Excerpts from a dataset

================

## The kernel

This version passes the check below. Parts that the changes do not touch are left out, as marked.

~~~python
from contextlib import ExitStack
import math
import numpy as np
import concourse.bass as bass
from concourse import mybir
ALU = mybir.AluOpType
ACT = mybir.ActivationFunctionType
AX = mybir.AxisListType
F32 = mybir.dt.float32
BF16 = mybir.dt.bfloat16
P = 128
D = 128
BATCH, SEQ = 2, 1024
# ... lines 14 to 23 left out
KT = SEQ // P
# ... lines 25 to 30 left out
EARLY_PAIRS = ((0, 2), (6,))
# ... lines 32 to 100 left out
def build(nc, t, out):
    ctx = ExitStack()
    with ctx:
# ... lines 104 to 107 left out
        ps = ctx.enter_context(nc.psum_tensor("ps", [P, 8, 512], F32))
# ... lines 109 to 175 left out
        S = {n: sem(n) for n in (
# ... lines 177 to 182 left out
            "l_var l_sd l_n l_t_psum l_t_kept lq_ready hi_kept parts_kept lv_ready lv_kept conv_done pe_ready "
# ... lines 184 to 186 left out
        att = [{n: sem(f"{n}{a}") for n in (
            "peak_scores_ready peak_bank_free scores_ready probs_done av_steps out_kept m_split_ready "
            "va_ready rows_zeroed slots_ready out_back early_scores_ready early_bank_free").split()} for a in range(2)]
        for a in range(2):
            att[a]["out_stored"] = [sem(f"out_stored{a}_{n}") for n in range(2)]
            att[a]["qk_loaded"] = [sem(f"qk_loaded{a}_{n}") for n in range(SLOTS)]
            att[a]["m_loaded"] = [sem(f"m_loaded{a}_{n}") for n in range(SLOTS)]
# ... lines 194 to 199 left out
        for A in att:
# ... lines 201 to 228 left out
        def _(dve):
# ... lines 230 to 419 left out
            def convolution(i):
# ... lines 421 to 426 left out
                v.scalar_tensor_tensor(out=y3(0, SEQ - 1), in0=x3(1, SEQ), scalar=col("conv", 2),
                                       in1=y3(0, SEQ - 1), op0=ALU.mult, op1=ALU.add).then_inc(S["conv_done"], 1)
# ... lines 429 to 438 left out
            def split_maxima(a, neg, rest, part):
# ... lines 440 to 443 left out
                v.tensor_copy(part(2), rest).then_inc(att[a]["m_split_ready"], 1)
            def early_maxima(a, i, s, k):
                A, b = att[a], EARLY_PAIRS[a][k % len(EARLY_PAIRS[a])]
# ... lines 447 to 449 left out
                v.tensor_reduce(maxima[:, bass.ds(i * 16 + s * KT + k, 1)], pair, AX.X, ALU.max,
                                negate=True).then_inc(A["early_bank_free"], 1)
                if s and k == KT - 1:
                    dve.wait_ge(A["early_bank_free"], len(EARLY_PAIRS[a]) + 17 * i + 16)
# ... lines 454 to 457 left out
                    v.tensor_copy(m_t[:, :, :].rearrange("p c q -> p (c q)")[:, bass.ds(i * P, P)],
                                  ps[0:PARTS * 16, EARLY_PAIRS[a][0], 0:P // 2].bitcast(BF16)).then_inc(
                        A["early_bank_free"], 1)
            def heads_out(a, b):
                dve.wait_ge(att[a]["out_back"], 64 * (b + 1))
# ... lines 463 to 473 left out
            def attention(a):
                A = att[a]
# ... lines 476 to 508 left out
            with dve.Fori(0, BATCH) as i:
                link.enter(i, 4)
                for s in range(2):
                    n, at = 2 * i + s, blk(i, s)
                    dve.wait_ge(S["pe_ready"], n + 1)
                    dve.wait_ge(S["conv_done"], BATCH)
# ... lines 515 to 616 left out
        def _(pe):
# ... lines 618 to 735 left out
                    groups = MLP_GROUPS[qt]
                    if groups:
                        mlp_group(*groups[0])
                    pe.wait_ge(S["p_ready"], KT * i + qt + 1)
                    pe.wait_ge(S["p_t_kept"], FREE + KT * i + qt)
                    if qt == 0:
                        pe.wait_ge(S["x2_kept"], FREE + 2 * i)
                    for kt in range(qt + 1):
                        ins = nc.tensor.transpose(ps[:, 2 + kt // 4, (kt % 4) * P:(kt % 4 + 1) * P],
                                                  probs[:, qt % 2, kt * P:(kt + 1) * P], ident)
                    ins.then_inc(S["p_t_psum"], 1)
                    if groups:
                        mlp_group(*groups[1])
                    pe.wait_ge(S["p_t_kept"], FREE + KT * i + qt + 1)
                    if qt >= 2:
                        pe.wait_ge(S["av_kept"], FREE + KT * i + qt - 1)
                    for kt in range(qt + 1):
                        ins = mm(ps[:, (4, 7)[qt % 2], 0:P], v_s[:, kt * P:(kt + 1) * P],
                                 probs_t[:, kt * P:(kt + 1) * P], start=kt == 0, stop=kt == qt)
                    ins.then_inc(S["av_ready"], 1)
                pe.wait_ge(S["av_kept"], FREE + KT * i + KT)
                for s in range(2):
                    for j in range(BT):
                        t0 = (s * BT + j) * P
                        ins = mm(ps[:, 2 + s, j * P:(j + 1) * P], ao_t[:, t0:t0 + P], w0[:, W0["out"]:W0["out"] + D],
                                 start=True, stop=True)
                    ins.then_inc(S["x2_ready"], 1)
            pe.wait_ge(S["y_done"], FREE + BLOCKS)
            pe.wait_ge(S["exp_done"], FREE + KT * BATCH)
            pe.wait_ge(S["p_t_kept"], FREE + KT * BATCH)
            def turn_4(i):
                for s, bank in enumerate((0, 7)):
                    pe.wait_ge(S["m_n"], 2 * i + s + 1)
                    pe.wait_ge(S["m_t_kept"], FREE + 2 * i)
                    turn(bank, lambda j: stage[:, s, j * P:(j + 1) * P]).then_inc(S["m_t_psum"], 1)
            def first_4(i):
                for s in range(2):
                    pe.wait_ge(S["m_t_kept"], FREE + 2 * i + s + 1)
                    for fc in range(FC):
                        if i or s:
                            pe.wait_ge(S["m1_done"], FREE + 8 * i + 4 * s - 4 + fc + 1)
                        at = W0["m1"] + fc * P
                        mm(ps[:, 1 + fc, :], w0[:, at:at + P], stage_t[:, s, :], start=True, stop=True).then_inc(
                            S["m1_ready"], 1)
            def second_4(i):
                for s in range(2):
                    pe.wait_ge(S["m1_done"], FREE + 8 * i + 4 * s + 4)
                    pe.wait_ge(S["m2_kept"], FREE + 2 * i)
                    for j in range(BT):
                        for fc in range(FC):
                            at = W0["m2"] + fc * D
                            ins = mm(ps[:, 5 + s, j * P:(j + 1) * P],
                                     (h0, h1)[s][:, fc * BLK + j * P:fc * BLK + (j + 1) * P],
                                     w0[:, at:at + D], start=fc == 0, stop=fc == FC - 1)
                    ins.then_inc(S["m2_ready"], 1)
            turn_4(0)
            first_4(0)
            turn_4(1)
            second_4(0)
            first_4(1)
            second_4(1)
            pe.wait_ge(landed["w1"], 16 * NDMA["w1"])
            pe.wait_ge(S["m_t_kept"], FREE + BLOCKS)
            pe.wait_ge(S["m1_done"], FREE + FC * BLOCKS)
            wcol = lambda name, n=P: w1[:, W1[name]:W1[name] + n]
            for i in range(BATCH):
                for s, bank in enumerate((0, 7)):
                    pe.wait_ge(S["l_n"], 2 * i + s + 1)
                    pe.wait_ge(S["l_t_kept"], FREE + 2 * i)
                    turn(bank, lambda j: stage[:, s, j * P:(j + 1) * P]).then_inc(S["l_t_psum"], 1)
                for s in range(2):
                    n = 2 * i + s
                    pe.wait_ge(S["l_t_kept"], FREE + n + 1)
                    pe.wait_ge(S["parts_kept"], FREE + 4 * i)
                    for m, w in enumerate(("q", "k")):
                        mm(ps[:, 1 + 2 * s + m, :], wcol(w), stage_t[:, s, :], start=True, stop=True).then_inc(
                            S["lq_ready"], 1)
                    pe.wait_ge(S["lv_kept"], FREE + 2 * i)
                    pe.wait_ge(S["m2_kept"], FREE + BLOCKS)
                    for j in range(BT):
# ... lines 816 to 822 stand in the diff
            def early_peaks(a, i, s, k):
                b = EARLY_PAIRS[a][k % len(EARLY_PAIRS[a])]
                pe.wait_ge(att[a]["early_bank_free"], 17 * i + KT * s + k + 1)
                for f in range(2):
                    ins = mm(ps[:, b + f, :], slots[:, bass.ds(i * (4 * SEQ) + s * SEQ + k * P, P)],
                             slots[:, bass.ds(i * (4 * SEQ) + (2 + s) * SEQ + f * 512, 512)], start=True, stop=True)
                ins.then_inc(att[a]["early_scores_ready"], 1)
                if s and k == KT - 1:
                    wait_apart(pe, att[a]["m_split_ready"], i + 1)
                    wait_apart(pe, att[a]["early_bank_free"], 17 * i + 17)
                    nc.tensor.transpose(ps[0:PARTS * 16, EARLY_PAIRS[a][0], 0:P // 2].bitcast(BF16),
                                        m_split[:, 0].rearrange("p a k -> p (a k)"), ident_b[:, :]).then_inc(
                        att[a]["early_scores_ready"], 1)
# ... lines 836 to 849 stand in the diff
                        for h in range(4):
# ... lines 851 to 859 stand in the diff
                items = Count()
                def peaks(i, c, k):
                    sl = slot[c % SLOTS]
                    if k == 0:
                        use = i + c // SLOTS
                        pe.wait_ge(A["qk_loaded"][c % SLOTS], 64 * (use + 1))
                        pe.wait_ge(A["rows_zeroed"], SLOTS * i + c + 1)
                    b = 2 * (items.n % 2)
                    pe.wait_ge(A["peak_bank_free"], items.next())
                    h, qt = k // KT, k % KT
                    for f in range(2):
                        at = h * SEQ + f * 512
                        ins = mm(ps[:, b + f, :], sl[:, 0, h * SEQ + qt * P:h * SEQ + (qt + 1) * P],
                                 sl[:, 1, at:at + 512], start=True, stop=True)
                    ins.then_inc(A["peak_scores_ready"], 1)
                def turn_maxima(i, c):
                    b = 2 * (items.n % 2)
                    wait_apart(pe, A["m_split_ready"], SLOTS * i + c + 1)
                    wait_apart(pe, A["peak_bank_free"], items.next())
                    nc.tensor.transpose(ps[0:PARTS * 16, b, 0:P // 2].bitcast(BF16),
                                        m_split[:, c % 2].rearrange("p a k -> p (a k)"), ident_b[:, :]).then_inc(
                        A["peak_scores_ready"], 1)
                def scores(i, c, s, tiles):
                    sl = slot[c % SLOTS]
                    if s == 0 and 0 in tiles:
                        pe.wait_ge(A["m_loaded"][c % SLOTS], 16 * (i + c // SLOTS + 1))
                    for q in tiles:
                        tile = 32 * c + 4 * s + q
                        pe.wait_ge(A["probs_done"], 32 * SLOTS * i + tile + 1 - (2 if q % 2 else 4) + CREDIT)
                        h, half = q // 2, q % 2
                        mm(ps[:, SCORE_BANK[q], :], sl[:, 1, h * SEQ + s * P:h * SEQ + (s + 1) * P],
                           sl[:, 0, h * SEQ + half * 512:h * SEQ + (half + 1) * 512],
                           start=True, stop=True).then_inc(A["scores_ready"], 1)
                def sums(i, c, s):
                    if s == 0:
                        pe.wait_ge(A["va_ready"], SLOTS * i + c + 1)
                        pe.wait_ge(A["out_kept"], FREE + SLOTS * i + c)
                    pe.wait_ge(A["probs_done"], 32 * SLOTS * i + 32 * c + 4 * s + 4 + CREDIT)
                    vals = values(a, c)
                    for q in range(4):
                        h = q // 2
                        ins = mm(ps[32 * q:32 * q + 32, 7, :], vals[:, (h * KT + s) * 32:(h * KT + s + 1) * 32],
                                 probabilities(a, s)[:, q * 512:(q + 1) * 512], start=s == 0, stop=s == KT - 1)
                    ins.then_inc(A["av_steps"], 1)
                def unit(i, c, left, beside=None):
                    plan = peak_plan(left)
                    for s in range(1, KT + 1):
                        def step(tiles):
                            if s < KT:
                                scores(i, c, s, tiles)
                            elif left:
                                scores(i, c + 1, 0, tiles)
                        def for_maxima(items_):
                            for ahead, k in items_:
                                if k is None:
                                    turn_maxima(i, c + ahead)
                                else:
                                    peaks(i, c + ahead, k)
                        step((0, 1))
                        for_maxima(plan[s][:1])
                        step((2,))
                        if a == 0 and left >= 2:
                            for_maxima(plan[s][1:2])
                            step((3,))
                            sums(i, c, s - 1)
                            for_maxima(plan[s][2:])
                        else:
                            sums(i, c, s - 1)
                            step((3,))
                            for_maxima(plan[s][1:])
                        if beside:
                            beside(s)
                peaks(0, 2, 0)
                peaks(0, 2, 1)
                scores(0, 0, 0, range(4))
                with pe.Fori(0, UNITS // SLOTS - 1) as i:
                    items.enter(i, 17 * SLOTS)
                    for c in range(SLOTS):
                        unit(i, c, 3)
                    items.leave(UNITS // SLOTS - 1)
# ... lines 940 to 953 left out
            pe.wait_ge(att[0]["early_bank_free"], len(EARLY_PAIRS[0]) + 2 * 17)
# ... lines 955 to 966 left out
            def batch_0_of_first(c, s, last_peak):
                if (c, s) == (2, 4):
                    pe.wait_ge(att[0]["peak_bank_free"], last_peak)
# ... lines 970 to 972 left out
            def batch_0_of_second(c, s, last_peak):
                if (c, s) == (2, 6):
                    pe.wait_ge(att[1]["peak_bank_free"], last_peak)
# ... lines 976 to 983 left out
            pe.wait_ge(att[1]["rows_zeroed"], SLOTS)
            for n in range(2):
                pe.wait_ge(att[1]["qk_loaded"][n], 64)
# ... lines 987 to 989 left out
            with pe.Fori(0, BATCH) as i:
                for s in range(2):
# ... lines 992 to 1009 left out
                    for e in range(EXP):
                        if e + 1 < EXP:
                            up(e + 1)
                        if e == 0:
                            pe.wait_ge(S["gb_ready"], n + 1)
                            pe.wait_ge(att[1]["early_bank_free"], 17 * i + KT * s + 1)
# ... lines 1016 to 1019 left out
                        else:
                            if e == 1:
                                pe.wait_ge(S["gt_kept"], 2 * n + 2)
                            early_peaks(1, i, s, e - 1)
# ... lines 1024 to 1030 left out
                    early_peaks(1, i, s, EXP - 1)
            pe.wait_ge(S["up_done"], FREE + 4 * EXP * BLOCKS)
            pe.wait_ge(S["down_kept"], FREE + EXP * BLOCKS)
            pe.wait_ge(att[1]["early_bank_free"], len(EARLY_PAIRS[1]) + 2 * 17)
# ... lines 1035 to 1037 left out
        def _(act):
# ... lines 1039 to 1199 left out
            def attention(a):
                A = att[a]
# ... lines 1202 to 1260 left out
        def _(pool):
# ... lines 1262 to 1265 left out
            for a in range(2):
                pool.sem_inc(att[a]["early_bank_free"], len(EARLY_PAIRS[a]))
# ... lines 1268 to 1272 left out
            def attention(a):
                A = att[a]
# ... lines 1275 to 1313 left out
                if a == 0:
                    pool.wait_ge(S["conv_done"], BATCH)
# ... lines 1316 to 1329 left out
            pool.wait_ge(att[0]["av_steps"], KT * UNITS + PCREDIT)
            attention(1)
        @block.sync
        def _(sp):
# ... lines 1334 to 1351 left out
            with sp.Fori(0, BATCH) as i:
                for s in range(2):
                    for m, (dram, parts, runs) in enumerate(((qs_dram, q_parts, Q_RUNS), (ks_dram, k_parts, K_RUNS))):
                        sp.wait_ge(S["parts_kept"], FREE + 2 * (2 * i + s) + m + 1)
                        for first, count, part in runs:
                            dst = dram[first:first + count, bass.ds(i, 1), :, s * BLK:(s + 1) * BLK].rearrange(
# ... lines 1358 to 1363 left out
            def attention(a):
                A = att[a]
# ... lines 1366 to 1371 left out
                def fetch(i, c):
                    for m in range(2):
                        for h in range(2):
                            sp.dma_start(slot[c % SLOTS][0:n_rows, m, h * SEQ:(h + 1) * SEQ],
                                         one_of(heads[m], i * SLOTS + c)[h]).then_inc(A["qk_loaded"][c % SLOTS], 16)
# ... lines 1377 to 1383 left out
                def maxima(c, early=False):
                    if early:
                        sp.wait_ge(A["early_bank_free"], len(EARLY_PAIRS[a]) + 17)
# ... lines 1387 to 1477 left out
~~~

================

> **DESCRIPTION OF THE TASK**: Each line in the data that holds the word "rest" must be copied.

> **WRITTEN SOLUTION**:
            def split_maxima(a, neg, rest, part):
                v.tensor_copy(part(2), rest).then_inc(att[a]["m_split_ready"], 1)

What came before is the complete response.